Mas, en ese caso, en el que la solidaridad externa da prueba de sus límites, ¿cómo ser solidario? Si el conflicto sobre el tener emana de un conflicto en cuanto al poder, muchos dicen: “¿Qué podemos hacer nosotros?" ¿La democracia y la igualdad pueden ser transmitidas desde el exterior? ¿Militarmente? Muchos lo dudamos.
¿Pero quién se atrevería a pretender que esta desigualdad distributiva es sólo una cuestión interna en los países dónde se manifiesta? La potencial desigualdad distributiva no es sólo intranacional, sino también internacional, lo que hace pertinente una pregunta: ¿y si la desigualdad internacional se apoyase, con o sin cinismo, sobre la desigualdad intranacional? ¿Será la segunda una condición de posibilidad de la primera? O, dicho al revés, ¿a veces, no será la evidente desigualdad internacional la excusa retórica, pseudoexplicativa, de las desigualdades internas?
Tengo mis respuestas, pero plantearían una segunda serie de preguntas que me gustaría dejar pendientes hasta nuestro debate.

El conflicto necesario

Finalmente, me gustaría rehabilitar el conflicto no en su monstruosa versión como conflicto armado, sino como síntoma positivo de la democracia. En el plano de las ideas y la discusión, la unanimidad es sospechosa; el conflicto, la disputa, son necesarios. Cuando todo es plano, cuando la palabra de uno es la palabra de todos, la democracia ha muerto. Algunos de los que estamos aquí podemos recordar los edificantes cuentos sobre los pueblos felices de la URSS, China u otros lugares, tragados a pies juntillas por algunos ingenuos que trataban de culpabilizarnos por no creérnoslos. Ahora ya sabemos todo al respecto, los que lo creían y los que no lo creíamos. En menor grado, corren ahora nuevos cuentos edificantes de beatos, en torno a las insuperables virtudes del “liberalismo” económico, del mercado como tal, confinando la política a un papel de mero acompañante paliativo.

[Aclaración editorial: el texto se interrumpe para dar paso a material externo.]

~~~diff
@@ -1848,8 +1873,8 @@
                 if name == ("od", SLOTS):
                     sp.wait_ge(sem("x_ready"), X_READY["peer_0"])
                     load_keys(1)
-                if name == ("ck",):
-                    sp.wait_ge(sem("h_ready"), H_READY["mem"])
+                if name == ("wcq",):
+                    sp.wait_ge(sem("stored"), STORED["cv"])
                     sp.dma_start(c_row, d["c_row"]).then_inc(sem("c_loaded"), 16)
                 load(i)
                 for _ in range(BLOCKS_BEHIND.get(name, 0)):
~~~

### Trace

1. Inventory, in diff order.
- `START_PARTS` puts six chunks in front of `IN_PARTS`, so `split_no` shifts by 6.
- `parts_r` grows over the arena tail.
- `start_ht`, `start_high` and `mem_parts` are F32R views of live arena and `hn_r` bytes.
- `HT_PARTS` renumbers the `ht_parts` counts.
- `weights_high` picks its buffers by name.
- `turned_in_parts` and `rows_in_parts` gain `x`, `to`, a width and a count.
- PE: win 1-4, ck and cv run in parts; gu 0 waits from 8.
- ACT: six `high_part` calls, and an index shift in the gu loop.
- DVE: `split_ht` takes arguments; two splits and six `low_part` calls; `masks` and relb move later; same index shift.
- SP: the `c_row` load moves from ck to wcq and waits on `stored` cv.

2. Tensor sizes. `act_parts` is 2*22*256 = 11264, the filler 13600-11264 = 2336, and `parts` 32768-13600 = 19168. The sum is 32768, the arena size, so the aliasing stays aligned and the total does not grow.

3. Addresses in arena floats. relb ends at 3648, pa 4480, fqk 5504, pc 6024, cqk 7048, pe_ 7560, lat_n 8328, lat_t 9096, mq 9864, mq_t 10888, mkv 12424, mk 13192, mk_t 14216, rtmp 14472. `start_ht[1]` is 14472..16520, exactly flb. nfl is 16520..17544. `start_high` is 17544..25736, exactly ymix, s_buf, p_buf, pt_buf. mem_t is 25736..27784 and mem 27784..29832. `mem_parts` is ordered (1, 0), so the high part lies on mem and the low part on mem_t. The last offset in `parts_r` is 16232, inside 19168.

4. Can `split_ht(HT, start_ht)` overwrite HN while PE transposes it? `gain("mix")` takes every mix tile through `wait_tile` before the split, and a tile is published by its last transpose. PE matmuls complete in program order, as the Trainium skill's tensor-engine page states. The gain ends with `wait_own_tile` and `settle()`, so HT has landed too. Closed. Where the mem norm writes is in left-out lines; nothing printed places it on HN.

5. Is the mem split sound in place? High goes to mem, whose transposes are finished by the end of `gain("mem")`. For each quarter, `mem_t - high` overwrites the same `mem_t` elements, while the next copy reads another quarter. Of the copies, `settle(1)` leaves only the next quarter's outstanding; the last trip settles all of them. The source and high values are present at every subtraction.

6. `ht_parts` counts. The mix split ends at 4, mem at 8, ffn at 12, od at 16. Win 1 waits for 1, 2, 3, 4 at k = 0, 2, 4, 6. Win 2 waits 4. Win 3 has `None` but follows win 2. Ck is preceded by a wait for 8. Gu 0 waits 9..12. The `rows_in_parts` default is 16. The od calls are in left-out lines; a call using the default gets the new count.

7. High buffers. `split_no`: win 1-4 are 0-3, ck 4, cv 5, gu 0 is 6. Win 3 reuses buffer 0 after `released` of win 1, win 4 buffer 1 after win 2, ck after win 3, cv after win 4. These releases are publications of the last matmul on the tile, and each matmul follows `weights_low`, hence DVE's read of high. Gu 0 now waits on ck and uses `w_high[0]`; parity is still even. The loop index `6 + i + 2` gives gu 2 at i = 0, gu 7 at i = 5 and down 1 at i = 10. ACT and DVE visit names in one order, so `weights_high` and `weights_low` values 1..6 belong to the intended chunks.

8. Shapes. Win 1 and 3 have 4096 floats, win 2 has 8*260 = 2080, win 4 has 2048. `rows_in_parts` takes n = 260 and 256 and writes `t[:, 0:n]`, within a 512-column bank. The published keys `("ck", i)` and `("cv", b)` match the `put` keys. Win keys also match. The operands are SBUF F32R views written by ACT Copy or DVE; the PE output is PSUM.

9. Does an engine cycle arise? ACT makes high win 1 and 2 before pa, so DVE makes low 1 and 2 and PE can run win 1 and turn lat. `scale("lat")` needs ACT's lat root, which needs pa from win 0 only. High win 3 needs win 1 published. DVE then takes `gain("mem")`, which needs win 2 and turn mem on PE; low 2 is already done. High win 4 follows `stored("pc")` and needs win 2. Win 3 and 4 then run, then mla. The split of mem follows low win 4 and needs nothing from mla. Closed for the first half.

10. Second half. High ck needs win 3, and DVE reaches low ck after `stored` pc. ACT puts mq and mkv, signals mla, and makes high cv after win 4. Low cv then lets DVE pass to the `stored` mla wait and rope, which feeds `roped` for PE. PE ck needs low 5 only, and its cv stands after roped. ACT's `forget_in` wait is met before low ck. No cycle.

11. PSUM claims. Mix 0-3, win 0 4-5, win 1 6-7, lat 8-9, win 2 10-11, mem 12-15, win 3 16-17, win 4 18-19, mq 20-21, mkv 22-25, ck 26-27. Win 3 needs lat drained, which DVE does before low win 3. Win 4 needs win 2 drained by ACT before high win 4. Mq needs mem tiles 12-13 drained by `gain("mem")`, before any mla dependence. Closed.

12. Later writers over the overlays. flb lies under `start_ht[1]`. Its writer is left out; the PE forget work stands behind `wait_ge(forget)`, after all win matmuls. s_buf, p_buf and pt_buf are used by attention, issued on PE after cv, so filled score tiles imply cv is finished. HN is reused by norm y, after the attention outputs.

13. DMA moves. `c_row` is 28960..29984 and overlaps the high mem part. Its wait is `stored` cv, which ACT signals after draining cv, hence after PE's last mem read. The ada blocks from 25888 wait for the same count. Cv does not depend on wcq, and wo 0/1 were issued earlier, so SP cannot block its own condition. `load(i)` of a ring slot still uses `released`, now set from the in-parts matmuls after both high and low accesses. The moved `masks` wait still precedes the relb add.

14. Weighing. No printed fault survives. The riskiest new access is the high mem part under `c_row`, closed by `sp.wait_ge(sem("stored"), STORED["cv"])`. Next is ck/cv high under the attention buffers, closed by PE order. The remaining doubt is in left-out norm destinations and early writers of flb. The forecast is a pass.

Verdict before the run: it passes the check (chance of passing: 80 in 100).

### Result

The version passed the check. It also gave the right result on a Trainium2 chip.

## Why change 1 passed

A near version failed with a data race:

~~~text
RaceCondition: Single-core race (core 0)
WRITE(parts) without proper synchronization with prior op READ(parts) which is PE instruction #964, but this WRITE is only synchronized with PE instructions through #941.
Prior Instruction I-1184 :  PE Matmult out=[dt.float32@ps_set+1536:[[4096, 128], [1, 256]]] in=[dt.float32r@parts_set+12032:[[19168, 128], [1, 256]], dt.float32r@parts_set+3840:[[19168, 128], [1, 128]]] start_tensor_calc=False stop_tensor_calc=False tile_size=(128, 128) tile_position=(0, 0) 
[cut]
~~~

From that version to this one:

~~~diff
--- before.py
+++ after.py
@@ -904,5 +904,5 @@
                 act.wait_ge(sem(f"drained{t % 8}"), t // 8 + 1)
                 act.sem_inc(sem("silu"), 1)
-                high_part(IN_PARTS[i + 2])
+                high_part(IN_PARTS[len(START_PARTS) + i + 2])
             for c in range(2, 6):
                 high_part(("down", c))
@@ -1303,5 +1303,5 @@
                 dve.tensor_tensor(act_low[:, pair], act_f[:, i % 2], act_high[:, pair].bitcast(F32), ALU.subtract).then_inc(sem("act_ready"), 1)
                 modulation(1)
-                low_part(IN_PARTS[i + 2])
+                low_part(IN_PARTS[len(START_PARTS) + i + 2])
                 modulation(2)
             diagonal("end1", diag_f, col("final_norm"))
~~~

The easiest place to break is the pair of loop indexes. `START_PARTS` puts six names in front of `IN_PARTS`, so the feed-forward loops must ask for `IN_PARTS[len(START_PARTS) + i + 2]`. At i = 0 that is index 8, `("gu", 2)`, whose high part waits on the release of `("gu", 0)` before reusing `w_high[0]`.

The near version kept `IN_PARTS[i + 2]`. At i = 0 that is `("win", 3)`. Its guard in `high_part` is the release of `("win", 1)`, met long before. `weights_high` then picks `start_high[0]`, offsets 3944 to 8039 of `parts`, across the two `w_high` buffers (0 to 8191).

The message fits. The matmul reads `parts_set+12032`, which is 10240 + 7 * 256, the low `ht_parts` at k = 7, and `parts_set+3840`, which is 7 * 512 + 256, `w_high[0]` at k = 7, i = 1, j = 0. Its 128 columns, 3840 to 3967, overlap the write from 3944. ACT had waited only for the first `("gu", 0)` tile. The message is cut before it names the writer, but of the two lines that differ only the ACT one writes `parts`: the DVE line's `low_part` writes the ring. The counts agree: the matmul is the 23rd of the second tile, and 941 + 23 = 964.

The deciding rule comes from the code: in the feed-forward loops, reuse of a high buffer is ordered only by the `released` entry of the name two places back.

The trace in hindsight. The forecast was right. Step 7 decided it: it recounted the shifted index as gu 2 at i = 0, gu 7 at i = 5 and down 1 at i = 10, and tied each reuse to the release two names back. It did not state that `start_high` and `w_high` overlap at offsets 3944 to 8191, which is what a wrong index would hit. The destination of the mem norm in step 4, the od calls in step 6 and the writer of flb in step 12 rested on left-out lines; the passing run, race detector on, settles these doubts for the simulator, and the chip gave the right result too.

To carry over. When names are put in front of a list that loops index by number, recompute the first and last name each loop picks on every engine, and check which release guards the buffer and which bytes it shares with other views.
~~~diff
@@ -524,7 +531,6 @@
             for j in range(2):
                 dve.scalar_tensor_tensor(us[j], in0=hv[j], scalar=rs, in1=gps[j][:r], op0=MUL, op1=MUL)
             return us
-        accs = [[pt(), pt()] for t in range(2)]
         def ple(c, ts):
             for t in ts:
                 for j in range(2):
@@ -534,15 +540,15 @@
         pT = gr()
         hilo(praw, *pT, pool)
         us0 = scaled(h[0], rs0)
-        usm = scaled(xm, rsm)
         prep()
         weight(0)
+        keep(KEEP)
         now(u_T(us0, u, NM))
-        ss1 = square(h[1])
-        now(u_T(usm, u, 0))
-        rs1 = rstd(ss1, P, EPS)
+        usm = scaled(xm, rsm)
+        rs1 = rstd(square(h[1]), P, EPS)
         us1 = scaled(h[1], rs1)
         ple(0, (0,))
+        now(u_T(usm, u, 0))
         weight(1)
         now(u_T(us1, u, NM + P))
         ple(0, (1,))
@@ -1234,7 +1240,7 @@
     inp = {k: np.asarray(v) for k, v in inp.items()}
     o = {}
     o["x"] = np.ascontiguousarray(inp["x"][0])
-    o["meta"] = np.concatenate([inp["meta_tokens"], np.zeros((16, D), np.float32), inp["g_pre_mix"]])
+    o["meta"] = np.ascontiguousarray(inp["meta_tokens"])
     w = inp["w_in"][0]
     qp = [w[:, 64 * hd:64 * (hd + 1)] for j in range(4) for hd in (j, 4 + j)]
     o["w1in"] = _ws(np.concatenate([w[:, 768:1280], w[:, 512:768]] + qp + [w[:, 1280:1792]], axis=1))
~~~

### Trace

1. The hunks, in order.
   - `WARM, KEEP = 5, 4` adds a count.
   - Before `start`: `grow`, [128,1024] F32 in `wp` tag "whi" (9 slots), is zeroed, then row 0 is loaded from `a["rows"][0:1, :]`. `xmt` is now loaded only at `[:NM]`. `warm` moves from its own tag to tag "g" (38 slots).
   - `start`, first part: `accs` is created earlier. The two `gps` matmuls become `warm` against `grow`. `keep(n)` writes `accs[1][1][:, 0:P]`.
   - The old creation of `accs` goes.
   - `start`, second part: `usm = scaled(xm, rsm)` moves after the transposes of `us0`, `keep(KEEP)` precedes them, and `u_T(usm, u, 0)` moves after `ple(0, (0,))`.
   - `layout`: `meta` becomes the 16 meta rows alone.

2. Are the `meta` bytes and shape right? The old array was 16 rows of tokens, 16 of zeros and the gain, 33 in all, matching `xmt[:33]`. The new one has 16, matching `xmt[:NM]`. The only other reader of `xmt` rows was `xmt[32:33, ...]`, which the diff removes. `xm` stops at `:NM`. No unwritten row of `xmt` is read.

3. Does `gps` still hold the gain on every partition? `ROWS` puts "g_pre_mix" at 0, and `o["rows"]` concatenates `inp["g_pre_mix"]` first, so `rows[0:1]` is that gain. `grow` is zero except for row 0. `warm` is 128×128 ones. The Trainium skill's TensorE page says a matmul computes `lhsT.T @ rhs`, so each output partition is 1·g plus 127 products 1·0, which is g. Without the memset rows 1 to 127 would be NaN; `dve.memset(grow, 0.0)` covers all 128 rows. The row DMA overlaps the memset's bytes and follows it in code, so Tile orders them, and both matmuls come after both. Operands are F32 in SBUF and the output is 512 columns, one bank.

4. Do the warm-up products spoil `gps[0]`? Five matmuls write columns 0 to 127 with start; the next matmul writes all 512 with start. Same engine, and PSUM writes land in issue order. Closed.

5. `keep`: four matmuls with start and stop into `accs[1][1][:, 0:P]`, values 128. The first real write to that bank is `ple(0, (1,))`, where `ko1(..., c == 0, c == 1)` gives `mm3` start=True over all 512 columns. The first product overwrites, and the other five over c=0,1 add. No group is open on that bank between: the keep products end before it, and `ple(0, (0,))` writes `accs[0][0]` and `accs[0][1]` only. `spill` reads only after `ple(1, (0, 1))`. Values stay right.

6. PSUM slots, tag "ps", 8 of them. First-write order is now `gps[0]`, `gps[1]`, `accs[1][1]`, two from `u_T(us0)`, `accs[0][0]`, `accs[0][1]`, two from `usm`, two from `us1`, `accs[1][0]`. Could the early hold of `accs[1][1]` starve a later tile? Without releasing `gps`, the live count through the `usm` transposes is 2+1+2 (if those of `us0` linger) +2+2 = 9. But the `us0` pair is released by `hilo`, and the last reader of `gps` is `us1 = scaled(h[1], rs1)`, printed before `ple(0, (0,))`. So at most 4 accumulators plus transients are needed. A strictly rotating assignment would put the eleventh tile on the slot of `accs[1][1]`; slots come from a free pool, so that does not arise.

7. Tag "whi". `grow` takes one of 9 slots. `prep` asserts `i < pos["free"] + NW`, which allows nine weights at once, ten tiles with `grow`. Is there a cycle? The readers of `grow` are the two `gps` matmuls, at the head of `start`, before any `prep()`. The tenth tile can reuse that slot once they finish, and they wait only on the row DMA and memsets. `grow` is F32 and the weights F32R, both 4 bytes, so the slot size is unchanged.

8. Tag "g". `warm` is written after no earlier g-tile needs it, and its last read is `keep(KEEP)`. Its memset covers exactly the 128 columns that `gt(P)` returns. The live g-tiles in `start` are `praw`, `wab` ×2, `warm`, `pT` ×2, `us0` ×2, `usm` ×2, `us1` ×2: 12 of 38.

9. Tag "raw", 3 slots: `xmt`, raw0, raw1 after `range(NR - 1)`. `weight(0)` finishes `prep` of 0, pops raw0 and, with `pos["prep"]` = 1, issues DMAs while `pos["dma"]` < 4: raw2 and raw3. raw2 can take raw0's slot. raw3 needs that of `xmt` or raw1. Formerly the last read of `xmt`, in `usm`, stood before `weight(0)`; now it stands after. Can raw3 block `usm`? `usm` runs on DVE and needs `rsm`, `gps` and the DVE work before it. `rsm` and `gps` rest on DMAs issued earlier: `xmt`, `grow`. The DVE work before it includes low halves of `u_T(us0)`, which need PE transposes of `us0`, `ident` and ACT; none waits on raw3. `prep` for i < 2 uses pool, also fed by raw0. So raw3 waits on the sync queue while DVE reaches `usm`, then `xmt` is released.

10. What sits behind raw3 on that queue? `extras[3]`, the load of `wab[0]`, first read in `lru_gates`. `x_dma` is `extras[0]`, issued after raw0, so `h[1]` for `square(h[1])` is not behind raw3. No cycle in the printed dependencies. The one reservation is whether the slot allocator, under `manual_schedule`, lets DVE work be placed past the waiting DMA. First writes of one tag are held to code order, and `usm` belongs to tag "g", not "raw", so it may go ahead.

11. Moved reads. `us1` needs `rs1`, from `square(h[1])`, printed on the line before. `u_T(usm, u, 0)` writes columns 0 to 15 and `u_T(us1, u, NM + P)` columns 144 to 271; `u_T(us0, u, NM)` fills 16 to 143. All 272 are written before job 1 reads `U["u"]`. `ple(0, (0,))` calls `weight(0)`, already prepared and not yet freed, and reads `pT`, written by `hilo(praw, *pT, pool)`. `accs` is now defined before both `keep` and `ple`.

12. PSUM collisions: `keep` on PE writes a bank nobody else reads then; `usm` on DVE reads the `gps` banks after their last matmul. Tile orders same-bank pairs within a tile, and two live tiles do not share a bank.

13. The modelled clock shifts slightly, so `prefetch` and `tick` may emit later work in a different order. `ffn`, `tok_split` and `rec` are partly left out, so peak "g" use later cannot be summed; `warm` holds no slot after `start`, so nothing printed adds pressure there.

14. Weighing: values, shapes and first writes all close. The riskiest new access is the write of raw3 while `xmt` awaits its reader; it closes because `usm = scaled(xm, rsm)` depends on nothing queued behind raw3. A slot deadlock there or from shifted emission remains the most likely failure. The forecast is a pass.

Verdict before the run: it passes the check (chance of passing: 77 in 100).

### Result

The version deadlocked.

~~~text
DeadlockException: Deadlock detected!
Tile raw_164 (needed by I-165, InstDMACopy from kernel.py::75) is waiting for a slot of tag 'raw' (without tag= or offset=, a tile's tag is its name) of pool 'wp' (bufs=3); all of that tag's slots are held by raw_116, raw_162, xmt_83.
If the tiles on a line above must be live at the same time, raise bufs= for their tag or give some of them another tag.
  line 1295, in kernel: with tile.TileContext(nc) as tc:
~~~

Más que nunca, sin duda, lo que exige nuestra solidaridad es permitir la disidencia de las opiniones, la crítica, la posibilidad de expresarse sin temer la prisión, la descalificación ignominiosa o mentirosa, el estrangulamiento financiero. Porque, como ha escrito Claude Lefort, “la originalidad política de la democracia” reside en ser “un régimen fundado sobre la legitimidad de un debate sobre lo legítimo y lo ilegítimo, debate que necesariamente carece de garantías y de finalización”. Necesitamos solidariamente este tipo de conflicto, prioritariamente allá donde evidentemente no hay democracia, pero también dónde a ojos vista ésta se desmorona. Para acabar, como ciudadano francés diría que la reactivación de la participación política, del conflicto de ideas y de valores, de la pasión por el “bien común” en nuestro país podría ser una manera poderosa de ejercer, por “inducción” o ejemplaridad, nuestra solidaridad con el conjunto de la francofonía y con el resto del mundo.